翠富士一成の最大の武器は「肩透かし」技との相性が抜群
24歳・伊勢ケ浜部屋・前頭14枚目
多彩な技を持つ力士でも、四つ相撲なら「寄り切り」、押し相撲なら「押し出し」が決まり手の多くを占める。しかし、翠富士は「肩透かし」を得意技にしている、珍しい力士だ。
前に出てくる相手の肩を押して、前に転ばせるのが肩透かしという技。懐に入り、浅く差した手で半身になりながら引きつけることで、相手を前に出させる。その瞬間、反対側の肩を押すことでバランスを崩すという、相手の力を利用した高度な技だ。同じ伊勢ケ浜一門の親方が言う。

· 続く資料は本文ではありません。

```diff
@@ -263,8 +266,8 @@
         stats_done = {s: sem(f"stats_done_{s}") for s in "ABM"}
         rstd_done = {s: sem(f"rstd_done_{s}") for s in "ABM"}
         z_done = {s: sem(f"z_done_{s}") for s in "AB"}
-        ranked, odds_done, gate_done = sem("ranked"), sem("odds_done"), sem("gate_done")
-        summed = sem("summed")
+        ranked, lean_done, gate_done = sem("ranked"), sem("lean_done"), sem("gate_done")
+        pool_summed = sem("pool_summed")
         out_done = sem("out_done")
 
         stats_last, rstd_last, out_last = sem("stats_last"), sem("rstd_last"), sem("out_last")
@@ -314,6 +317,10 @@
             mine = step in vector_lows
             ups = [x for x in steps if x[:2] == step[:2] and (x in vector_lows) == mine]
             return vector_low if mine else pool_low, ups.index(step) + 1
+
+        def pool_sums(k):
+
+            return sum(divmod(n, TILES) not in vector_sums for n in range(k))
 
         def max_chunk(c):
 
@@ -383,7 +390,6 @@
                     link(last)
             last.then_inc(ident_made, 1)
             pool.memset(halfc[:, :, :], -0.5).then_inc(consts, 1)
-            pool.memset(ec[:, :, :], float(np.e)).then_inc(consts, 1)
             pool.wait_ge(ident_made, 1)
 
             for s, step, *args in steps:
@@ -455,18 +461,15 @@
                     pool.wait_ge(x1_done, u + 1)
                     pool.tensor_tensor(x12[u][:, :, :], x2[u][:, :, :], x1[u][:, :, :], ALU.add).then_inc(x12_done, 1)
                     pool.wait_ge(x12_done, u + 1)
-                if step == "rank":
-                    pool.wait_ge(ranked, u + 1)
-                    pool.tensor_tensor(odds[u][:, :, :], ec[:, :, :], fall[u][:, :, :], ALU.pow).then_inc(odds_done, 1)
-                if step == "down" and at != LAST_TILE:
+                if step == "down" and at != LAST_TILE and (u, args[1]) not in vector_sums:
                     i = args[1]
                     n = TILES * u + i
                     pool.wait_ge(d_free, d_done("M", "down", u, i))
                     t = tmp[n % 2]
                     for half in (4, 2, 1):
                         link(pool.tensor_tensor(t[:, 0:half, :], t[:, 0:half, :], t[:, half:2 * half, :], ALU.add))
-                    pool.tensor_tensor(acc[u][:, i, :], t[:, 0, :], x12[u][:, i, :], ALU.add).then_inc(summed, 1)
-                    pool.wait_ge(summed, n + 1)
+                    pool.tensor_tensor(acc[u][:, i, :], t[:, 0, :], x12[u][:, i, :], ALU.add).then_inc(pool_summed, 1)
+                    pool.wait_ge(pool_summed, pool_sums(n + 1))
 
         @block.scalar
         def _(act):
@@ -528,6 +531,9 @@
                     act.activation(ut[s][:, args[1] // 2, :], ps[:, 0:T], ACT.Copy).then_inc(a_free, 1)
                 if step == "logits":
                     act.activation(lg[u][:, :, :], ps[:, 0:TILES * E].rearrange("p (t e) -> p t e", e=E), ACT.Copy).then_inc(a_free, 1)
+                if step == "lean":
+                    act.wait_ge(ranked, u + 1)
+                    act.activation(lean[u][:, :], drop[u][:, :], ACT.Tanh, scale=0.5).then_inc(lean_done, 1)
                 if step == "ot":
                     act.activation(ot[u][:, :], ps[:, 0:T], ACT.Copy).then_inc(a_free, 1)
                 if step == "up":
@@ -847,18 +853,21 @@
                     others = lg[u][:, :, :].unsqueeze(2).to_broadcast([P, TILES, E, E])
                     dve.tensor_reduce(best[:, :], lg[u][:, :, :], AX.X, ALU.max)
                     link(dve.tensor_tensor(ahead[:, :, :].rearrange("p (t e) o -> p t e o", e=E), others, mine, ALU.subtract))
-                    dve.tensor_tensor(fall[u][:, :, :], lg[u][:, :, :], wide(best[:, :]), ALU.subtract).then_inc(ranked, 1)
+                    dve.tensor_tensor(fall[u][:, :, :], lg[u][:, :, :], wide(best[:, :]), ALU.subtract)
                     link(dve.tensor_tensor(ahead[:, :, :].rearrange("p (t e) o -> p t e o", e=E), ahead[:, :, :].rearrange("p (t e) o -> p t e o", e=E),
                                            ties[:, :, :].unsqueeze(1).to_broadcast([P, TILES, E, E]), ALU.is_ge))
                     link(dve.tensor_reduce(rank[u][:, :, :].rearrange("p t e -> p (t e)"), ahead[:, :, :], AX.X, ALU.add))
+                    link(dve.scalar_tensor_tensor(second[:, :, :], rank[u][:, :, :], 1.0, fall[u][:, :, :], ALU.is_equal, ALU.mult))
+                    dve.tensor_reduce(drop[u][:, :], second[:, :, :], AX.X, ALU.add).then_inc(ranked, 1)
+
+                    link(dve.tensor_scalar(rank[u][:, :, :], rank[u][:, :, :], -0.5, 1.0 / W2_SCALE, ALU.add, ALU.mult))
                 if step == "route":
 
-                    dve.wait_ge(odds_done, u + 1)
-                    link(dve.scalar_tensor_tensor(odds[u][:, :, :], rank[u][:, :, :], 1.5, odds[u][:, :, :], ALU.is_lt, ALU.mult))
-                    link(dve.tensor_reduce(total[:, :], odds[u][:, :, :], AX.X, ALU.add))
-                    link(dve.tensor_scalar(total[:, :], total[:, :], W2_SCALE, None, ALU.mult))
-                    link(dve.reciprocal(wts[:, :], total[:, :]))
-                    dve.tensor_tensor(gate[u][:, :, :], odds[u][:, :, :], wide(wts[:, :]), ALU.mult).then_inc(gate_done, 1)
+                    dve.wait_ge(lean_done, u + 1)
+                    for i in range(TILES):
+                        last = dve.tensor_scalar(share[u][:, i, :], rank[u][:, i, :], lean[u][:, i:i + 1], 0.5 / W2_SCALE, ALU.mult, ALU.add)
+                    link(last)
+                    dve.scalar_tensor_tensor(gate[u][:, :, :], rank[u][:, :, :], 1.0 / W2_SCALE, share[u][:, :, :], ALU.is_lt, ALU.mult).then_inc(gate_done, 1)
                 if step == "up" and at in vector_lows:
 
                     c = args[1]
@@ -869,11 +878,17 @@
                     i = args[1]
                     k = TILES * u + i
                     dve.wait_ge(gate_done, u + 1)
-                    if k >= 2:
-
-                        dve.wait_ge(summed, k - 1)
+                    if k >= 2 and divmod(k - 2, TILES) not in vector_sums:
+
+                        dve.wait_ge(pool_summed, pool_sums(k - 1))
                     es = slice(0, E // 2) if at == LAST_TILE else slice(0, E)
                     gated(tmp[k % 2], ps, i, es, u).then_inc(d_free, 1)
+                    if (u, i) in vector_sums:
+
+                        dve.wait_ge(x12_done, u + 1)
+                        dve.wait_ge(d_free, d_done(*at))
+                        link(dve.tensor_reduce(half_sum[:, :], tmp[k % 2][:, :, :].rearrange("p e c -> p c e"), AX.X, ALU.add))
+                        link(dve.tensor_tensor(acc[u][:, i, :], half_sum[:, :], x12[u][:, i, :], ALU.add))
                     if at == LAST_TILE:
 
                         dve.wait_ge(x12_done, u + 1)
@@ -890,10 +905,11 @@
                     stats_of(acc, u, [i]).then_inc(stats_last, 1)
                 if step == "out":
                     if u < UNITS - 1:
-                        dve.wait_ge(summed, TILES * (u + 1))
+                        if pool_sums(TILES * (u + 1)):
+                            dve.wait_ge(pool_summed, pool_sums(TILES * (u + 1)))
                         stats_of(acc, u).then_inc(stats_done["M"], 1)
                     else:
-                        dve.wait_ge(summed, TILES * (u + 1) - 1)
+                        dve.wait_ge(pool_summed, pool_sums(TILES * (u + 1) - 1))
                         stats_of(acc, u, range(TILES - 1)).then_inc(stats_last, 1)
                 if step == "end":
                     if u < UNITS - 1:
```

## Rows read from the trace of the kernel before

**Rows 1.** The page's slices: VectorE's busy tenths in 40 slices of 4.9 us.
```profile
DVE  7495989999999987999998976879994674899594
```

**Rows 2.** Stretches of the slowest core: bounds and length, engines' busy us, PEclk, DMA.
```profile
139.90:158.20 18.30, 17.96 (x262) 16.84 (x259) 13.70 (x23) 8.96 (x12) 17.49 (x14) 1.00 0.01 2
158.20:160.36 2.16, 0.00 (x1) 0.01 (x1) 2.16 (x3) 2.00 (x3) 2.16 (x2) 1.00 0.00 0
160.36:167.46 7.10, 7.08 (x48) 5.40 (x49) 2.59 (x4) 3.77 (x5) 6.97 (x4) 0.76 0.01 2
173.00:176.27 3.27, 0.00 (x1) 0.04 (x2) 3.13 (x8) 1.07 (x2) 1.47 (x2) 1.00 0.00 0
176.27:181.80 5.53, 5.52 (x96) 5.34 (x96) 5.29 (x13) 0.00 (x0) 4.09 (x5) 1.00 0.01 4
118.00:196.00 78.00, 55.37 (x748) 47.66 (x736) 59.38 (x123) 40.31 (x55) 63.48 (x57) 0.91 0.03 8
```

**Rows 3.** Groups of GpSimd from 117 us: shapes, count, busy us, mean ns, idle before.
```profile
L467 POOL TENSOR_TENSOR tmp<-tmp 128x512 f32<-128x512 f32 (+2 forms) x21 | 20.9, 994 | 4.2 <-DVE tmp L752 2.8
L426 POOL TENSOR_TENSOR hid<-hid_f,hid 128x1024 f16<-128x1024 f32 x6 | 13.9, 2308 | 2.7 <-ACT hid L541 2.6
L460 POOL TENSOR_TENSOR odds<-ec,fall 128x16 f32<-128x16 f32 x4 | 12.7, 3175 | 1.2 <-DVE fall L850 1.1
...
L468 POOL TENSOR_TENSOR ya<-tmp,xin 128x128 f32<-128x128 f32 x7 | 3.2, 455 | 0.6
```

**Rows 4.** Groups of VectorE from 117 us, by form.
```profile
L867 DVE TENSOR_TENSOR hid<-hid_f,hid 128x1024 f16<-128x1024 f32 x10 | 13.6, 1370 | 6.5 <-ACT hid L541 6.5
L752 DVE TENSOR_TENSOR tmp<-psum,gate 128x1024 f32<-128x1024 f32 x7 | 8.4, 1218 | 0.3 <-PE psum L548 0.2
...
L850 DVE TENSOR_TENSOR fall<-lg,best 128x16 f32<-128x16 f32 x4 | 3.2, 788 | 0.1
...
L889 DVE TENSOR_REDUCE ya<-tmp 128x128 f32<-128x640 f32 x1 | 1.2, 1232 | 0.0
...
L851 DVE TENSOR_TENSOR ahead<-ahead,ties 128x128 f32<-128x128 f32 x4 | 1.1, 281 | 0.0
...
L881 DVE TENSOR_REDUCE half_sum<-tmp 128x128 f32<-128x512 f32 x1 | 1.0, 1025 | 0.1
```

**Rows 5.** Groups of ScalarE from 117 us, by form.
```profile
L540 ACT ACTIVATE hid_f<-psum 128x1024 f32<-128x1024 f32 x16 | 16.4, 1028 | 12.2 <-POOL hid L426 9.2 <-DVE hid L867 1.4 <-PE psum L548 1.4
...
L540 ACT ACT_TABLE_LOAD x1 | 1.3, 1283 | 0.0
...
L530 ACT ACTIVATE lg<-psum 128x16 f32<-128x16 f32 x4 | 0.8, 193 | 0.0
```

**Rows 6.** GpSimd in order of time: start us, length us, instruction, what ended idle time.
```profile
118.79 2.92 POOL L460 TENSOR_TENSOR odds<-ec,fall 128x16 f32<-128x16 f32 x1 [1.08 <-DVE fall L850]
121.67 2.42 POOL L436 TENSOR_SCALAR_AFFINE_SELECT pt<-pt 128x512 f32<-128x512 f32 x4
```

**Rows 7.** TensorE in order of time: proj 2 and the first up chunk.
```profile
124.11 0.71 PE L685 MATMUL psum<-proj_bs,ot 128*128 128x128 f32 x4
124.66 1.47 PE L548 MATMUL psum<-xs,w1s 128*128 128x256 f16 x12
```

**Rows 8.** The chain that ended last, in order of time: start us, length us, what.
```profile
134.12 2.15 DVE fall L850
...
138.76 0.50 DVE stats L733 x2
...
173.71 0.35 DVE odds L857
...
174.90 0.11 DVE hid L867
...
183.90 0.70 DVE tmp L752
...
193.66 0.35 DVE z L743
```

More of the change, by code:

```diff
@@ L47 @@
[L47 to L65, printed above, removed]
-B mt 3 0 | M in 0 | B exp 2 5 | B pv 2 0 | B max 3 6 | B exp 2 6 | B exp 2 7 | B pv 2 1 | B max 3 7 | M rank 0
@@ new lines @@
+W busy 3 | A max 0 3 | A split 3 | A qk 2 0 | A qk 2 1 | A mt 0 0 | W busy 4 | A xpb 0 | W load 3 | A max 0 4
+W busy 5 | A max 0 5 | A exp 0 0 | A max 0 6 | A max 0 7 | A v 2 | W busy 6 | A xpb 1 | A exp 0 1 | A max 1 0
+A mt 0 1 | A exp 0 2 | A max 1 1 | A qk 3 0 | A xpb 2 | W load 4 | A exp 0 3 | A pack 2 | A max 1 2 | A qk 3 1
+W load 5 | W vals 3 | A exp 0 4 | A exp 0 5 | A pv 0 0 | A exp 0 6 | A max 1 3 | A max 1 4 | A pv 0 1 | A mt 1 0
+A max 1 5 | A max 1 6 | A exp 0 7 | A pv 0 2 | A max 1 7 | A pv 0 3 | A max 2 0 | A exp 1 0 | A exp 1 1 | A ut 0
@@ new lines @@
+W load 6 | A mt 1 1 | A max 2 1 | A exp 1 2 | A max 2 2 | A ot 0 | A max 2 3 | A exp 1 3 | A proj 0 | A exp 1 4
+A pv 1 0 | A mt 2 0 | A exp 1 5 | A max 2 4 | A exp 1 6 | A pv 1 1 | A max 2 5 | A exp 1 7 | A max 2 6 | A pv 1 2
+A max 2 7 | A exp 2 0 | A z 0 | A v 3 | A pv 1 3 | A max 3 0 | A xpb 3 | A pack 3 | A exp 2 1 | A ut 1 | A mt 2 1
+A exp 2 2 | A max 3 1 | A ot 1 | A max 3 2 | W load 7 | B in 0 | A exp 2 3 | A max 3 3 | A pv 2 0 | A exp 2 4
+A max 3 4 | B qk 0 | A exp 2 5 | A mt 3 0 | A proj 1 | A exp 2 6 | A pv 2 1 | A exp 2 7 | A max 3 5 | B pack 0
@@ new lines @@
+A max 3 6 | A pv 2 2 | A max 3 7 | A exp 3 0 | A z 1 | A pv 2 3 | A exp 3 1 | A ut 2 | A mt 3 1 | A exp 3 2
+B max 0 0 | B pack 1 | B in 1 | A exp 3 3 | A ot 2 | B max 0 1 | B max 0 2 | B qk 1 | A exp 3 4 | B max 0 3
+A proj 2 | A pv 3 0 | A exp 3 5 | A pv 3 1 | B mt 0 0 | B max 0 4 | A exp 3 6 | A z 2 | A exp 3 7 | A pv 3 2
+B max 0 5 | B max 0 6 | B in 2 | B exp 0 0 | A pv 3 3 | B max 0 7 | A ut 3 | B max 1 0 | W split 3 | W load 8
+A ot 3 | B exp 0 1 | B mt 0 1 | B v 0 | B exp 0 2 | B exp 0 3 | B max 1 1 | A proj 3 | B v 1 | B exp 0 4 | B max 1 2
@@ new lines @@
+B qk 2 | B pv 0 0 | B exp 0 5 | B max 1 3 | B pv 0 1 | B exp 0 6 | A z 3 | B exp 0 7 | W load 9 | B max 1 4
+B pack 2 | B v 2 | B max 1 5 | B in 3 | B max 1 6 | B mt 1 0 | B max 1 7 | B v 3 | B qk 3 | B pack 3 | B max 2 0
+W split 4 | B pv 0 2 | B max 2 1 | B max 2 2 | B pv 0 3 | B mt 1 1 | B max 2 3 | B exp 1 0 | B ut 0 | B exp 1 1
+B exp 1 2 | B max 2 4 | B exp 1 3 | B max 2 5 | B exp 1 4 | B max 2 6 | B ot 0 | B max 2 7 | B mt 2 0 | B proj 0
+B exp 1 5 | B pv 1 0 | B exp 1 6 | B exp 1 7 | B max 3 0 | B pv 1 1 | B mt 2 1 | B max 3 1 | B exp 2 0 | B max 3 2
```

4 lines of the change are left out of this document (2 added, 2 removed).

「師匠の伊勢ケ浜親方(元横綱旭富士)も肩透かしが得意だったが、弟子ほど多かったわけではない。翠富士はそれこそ、勝った相撲の4回に1回はこの決まり手といっても過言ではない。なぜ、そんなことになるのか、技との相性がいいとしか言えませんよ。翠富士は小兵でも、立ち合いでは真正面から当たる正攻法の押し相撲。出し投げを狙ったり、横から崩しにかかることもあるものの、まずはきちんと当たることを心掛けている。そうした相撲は、付け人をしていた兄弟子の照強譲りですね」
静岡県の飛龍高校卒業後は近大相撲部に所属したが、2年で退学。いったんは故郷に帰るも、伊勢ケ浜親方の説得でプロの世界に飛び込んだ。